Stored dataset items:
----
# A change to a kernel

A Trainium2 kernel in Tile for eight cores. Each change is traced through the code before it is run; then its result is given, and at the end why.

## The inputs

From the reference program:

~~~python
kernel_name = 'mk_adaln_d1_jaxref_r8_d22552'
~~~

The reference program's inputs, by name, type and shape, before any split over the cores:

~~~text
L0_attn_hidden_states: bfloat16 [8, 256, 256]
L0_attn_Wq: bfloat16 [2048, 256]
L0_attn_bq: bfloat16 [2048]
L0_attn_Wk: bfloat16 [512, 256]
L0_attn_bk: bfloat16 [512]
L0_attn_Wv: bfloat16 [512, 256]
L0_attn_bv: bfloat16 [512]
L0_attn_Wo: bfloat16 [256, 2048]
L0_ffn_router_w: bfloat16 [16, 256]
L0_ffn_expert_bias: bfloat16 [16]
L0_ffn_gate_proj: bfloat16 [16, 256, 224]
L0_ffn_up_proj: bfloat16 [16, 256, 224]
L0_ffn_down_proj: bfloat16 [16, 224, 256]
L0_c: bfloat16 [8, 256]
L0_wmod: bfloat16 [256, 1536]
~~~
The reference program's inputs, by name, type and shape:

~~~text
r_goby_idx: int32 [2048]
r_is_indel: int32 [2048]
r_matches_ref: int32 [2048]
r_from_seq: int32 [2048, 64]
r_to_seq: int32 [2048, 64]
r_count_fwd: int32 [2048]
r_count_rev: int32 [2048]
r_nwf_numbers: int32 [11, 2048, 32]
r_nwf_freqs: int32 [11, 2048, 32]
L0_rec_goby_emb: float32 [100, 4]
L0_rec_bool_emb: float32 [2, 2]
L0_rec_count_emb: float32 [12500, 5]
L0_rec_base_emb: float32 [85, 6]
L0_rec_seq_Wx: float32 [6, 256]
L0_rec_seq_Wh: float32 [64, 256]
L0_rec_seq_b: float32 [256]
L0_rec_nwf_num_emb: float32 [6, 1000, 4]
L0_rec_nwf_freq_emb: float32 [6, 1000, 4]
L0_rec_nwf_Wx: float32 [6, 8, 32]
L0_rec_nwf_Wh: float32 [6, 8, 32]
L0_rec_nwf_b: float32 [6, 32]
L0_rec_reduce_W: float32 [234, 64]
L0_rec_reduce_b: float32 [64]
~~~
----
> Task to carry out
Repeat only the tail of the entries, exactly: the line containing "L0_ffn_down_proj: bfloat16 [16, 224, 256]" and every line after it, to the end.

> Result below
L0_ffn_down_proj: bfloat16 [16, 224, 256]
L0_c: bfloat16 [8, 256]
L0_wmod: bfloat16 [256, 1536]
~~~
The reference program's inputs, by name, type and shape:

~~~text
r_goby_idx: int32 [2048]
r_is_indel: int32 [2048]
r_matches_ref: int32 [2048]
r_from_seq: int32 [2048, 64]
r_to_seq: int32 [2048, 64]
r_count_fwd: int32 [2048]
r_count_rev: int32 [2048]
r_nwf_numbers: int32 [11, 2048, 32]
r_nwf_freqs: int32 [11, 2048, 32]
L0_rec_goby_emb: float32 [100, 4]
L0_rec_bool_emb: float32 [2, 2]
L0_rec_count_emb: float32 [12500, 5]
L0_rec_base_emb: float32 [85, 6]
L0_rec_seq_Wx: float32 [6, 256]
L0_rec_seq_Wh: float32 [64, 256]
L0_rec_seq_b: float32 [256]
L0_rec_nwf_num_emb: float32 [6, 1000, 4]
L0_rec_nwf_freq_emb: float32 [6, 1000, 4]
L0_rec_nwf_Wx: float32 [6, 8, 32]
L0_rec_nwf_Wh: float32 [6, 8, 32]
L0_rec_nwf_b: float32 [6, 32]
L0_rec_reduce_W: float32 [234, 64]
L0_rec_reduce_b: float32 [64]
~~~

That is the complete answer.